= Arrival theorem =

Theorem of queueing theory about instantaneous behavior at arrival times

In queueing theory, a discipline within the mathematical theory of probability, the arrival theorem (also referred to as the random observer property, ROP or job observer property) states that "upon arrival at a station, a job observes the system as if in steady state at an arbitrary instant for the system without that job."

==Overview==
The arrival theorem always holds in open product-form networks with unbounded queues at each node, but it also holds in more general networks. A necessary and sufficient condition for the arrival theorem to be satisfied in product-form networks is given in terms of Palm probabilities in Boucherie & Dijk, 1997. A similar result also holds in some closed networks. Examples of product-form networks where the arrival theorem does not hold include reversible Kingman networks and networks with a delay protocol.
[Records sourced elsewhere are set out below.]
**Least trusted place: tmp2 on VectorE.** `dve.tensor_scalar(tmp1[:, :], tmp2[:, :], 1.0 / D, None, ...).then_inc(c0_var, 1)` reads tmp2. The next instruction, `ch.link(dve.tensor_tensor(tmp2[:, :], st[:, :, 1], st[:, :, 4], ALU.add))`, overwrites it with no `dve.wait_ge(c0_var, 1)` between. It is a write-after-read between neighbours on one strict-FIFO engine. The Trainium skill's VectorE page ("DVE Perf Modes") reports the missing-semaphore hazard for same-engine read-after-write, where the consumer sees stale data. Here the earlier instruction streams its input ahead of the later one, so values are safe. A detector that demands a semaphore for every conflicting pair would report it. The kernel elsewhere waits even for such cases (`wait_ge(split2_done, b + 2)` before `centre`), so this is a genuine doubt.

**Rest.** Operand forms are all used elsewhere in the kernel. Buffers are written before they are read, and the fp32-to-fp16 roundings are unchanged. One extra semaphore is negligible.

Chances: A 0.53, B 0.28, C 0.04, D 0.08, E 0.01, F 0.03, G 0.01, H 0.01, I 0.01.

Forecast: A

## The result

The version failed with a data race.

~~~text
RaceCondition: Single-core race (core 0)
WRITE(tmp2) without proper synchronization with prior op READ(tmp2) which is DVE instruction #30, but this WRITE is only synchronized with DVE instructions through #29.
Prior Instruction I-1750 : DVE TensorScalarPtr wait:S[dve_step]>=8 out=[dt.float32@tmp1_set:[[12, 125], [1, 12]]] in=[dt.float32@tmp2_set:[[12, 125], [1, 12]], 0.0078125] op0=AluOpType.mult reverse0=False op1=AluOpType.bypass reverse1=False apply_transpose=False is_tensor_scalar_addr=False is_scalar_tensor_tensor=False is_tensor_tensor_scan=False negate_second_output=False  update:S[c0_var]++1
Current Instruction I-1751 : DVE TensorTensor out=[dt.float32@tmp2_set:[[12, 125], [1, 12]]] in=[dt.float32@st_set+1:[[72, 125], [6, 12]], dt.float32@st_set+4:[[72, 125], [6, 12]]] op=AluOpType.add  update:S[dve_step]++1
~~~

Mitrani offers the intuition that "The state of node i as seen by an incoming job has a different distribution from the state seen by a random observer. For instance, an incoming job can never see all k jobs present at node i, because it itself cannot be among the jobs already present."
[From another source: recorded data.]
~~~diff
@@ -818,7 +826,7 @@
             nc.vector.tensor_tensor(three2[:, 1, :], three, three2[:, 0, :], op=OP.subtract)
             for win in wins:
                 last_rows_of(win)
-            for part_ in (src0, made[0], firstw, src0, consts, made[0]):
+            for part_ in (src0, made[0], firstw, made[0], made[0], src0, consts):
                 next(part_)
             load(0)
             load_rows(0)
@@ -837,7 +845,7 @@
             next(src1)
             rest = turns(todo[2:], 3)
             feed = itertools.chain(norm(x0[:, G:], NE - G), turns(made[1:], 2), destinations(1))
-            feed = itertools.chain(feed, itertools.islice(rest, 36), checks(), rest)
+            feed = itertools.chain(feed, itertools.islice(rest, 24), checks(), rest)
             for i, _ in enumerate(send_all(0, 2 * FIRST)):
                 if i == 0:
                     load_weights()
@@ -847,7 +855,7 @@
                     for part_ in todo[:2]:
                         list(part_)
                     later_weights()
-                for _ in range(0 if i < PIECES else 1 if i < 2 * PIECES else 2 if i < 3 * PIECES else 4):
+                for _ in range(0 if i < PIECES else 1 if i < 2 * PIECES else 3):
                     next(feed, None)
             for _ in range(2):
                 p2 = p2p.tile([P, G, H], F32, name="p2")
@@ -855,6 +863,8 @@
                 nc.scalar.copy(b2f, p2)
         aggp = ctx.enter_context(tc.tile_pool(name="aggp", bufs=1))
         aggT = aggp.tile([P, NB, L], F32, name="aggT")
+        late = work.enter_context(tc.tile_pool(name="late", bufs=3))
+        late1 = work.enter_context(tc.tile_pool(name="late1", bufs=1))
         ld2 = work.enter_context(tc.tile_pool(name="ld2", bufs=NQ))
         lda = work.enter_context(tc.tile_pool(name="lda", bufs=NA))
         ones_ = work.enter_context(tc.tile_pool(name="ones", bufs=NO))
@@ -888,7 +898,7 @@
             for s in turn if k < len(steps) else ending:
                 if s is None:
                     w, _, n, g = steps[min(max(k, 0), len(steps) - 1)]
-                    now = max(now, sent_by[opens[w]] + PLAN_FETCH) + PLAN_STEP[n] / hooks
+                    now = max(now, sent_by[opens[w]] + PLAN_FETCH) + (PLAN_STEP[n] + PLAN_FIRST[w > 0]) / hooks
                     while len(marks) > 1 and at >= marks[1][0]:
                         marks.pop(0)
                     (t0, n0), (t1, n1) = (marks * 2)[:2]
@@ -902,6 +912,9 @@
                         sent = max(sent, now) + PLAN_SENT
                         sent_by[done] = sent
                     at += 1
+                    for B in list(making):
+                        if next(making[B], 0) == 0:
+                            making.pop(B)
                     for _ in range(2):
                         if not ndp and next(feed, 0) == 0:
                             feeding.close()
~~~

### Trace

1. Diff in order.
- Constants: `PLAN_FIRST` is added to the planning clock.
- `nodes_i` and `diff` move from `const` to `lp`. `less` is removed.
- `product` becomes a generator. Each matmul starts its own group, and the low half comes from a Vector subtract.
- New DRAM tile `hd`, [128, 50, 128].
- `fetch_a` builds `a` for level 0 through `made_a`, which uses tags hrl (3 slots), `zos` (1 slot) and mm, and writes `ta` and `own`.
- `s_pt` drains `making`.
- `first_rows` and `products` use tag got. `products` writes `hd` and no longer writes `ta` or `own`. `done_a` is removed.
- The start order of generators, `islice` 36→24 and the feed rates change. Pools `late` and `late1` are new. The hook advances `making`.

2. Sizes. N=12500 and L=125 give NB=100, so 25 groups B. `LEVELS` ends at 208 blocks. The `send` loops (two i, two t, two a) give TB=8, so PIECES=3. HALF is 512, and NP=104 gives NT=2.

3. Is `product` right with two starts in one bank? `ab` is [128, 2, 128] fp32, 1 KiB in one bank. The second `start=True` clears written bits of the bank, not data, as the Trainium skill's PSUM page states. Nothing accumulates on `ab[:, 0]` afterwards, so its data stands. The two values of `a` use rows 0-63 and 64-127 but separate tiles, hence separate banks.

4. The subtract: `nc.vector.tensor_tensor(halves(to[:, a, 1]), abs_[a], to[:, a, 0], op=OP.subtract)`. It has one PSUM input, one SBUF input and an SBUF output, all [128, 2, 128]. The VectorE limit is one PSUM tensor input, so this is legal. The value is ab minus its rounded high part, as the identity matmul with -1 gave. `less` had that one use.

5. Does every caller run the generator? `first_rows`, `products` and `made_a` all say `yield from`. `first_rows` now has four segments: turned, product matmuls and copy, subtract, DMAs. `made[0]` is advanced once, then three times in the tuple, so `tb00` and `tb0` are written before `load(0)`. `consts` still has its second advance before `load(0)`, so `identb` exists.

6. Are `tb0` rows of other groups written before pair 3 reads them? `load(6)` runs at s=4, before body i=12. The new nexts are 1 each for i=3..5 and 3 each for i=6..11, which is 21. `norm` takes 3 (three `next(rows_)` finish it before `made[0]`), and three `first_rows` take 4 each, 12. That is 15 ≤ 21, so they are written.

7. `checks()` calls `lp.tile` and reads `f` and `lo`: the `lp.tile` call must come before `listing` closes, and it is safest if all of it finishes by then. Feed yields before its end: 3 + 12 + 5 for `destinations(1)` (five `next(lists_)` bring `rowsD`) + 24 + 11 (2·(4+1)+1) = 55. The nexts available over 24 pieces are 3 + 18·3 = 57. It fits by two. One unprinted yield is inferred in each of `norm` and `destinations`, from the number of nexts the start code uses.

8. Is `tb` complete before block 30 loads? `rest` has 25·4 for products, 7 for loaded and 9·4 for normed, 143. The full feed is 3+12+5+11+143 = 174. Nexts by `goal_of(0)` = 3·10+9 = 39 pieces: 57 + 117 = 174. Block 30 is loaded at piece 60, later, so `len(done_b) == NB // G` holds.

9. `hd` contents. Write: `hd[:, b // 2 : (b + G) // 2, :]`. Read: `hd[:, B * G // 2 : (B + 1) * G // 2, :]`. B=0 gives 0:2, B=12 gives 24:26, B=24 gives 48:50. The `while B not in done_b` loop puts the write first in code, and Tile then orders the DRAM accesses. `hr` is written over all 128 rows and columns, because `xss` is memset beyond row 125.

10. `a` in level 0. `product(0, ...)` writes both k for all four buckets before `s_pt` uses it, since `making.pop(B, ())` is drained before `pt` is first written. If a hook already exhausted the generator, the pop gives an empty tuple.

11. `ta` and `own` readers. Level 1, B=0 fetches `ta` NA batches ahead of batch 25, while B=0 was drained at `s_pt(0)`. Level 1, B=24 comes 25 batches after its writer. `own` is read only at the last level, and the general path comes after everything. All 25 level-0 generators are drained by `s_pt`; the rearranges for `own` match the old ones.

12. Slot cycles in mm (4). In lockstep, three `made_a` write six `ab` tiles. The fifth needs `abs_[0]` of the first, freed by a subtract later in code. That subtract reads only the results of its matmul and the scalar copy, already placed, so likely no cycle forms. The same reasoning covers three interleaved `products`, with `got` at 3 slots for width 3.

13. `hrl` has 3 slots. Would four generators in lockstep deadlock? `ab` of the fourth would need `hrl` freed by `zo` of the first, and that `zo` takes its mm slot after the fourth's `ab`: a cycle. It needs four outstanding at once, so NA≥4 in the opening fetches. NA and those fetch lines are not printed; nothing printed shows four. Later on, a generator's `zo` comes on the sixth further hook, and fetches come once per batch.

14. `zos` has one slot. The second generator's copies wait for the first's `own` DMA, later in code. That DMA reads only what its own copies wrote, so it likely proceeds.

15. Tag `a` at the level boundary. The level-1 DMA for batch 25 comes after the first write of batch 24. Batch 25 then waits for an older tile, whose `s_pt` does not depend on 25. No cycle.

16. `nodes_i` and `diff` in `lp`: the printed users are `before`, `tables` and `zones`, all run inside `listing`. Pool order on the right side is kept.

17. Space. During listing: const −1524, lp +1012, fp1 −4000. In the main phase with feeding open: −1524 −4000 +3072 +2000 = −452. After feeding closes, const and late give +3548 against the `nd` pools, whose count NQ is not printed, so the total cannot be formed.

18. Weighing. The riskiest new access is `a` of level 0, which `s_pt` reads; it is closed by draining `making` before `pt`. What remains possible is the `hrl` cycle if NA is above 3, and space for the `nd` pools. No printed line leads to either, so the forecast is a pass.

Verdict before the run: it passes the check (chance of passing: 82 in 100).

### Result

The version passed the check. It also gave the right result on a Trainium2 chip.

==Theorem for arrivals governed by a Poisson process==
For Poisson processes the property is often referred to as the PASTA property (Poisson Arrivals See Time Averages) and states that the probability of the state as seen by an outside random observer is the same as the probability of the state seen by an arriving customer. The property also holds for the case of a doubly stochastic Poisson process where the rate parameter is allowed to vary depending on the state.

==Theorem for Jackson networks==
In an open Jackson network with m queues, write $\mathbf{n} = (n_1, n_2, \ldots, n_m)$ for the state of the network. Suppose $\pi(\mathbf{n})$ is the equilibrium probability that the network is in state $\mathbf{n}$. Then the probability that the network is in state $\mathbf{n}$ immediately before an arrival to any node is also $\pi(\mathbf{n})$.
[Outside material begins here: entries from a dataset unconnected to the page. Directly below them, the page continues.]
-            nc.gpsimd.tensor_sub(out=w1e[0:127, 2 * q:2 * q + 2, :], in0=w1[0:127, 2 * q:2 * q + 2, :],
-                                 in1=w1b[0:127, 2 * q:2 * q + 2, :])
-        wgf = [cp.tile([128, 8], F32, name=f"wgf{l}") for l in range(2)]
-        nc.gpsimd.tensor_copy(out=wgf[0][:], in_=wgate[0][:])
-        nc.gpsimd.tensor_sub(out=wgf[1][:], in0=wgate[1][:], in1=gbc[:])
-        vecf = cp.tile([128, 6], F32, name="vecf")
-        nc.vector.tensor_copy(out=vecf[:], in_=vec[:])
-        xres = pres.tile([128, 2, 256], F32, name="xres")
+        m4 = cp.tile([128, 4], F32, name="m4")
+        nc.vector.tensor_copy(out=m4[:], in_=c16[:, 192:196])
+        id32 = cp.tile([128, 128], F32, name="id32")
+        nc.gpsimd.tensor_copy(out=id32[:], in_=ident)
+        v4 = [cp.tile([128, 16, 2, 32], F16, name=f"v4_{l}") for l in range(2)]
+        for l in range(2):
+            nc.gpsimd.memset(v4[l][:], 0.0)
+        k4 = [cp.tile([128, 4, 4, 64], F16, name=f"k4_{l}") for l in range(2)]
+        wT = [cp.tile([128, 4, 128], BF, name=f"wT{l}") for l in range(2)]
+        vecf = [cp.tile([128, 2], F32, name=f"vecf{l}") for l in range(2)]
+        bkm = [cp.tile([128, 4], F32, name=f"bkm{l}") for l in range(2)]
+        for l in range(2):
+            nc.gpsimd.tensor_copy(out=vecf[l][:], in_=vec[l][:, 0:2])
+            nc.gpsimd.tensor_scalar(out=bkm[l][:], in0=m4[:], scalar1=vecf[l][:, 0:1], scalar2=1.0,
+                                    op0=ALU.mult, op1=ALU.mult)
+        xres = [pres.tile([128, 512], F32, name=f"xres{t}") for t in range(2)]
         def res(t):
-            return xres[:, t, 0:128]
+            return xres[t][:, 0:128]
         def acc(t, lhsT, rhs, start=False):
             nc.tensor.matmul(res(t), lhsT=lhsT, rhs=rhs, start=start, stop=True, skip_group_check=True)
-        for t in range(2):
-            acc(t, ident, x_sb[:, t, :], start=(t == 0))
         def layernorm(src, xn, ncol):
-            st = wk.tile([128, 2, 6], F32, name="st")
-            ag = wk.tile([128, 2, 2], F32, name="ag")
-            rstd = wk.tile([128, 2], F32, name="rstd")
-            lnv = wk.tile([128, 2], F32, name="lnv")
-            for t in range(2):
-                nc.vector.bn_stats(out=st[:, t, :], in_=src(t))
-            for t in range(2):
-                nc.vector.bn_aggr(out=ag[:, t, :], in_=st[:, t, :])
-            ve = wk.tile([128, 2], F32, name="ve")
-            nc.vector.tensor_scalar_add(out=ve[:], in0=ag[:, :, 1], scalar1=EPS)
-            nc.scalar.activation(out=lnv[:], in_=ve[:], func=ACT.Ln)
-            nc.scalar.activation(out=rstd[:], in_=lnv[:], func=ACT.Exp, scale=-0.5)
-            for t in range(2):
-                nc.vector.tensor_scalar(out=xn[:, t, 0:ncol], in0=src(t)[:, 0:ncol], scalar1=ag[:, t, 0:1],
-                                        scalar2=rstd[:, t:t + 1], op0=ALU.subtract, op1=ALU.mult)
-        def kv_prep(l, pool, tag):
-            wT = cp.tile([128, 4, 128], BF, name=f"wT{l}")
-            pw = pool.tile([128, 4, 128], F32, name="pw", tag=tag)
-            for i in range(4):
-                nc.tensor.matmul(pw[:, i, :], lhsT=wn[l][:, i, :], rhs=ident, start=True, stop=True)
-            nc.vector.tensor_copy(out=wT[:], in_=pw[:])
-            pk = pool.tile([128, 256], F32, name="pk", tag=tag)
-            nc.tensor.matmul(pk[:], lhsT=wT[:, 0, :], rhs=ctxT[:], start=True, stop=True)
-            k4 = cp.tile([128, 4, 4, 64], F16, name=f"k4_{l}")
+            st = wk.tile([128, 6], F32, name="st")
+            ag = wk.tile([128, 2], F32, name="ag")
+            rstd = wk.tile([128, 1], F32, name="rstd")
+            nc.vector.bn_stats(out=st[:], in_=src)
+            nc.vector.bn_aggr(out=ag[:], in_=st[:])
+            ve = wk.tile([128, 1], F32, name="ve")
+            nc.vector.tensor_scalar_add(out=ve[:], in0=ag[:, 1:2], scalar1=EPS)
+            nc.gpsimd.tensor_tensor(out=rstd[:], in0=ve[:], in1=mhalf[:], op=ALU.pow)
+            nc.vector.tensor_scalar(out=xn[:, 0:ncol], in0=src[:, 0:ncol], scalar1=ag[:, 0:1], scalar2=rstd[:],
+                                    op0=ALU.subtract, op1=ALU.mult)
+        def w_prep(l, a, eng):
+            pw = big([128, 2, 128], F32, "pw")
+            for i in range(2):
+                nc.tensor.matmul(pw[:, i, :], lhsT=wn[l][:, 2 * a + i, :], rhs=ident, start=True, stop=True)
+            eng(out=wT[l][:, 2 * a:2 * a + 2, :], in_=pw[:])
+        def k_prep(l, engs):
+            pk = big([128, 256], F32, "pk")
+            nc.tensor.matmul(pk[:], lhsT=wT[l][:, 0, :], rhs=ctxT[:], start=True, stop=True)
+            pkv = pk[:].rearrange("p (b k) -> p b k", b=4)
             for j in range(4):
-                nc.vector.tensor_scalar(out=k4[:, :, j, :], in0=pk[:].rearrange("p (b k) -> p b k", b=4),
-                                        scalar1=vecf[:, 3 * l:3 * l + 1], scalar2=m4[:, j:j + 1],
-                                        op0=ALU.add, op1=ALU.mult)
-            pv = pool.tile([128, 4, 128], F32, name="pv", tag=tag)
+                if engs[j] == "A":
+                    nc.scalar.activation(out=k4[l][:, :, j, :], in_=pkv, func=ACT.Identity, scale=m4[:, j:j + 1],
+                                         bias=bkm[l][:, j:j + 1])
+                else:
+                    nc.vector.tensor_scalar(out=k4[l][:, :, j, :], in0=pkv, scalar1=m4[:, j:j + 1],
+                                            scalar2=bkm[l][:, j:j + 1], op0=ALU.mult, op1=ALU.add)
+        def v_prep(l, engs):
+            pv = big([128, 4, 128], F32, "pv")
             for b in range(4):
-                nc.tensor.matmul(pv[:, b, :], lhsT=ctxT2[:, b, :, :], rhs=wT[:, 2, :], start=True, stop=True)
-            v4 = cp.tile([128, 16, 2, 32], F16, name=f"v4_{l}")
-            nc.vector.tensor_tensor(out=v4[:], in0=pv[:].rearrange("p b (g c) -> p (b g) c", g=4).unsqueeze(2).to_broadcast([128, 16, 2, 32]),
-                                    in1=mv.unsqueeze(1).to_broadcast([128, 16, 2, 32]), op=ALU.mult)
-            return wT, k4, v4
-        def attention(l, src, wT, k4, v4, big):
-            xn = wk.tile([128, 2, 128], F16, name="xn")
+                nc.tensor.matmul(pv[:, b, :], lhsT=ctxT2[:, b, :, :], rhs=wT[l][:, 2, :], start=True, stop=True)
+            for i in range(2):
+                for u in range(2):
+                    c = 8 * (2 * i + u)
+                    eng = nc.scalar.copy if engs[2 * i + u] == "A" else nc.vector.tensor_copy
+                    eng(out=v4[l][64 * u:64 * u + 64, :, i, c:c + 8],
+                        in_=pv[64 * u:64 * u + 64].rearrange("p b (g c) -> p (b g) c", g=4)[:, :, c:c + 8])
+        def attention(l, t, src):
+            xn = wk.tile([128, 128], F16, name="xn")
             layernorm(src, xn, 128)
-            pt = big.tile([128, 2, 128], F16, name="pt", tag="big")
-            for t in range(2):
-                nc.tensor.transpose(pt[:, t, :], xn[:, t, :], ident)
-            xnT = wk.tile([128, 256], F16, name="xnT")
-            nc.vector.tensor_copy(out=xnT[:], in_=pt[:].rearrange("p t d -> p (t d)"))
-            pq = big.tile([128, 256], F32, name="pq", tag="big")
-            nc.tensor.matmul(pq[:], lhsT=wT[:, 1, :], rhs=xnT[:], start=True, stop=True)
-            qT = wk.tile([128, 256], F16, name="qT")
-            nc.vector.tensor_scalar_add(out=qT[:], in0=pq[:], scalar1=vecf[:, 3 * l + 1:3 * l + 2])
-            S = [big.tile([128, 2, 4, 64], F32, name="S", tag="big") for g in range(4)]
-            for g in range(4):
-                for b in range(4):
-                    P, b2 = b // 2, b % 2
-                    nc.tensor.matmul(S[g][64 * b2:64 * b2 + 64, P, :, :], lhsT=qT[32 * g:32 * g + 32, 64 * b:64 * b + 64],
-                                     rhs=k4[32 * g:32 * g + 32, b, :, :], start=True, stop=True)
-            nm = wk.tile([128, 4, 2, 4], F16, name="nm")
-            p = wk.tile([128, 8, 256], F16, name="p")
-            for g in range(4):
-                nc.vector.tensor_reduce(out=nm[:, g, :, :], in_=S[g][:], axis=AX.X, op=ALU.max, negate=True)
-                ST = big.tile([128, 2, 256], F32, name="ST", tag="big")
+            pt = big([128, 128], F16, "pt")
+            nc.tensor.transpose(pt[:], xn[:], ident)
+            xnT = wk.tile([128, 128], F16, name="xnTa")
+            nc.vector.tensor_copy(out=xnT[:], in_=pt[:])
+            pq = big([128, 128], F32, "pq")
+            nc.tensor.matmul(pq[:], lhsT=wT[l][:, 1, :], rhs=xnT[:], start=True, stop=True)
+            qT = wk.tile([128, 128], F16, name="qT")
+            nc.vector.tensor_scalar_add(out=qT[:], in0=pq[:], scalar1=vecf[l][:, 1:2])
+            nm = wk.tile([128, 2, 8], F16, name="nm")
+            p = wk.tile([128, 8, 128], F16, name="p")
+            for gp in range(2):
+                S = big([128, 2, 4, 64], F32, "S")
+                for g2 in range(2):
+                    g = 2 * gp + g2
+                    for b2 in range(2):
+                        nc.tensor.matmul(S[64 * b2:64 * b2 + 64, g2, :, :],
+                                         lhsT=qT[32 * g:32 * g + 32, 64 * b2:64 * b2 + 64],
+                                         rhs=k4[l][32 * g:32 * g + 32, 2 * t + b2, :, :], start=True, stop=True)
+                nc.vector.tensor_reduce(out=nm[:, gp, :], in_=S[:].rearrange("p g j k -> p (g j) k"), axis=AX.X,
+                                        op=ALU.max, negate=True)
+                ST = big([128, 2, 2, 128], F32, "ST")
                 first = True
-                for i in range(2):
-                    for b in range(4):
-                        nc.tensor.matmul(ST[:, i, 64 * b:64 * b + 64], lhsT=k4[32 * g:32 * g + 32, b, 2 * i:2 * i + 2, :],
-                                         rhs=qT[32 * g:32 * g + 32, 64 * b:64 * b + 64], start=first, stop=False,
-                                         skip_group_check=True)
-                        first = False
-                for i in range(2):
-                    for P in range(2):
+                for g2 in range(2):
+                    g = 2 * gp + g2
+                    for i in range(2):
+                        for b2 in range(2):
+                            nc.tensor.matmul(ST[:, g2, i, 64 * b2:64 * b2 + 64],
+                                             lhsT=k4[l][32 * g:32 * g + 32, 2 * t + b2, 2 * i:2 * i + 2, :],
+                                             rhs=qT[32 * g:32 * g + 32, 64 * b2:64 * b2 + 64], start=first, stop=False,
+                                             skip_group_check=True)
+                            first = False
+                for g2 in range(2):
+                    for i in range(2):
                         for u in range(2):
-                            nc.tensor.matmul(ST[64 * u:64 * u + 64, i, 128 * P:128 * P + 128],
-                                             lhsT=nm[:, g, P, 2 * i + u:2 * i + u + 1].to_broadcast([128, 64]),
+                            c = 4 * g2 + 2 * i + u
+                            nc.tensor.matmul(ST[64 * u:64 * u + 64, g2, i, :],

Note that this theorem does not follow from Jackson's theorem, where the steady state in continuous time is considered. Here we are concerned with particular points in time, namely arrival times. This theorem first published by Sevcik and Mitrani in 1981.

==Theorem for Gordon–Newell networks==
In a closed Gordon–Newell network with m queues, write ${\mathbf{n} = (n_1, n_2, \ldots, n_m)}$ for the state of the network. For a customer in transit to state $i$, let ${\alpha_i(\mathbf{n}-\mathbf{e}_i)}$ denote the probability that immediately before arrival the customer 'sees' the state of the system to be

$\mathbf{n}-\mathbf{e}_i = (n_1,n_2,\ldots,n_i - 1,\ldots,n_m).$

This probability, ${\alpha_i(\mathbf{n}-\mathbf{e}_i)}$, is the same as the steady state probability for state ${\mathbf{n}-\mathbf{e}_i}$ for a network of the same type with one customer less. It was published independently by Sevcik and Mitrani, and Reiser and Lavenberg, where the result was used to develop mean value analysis.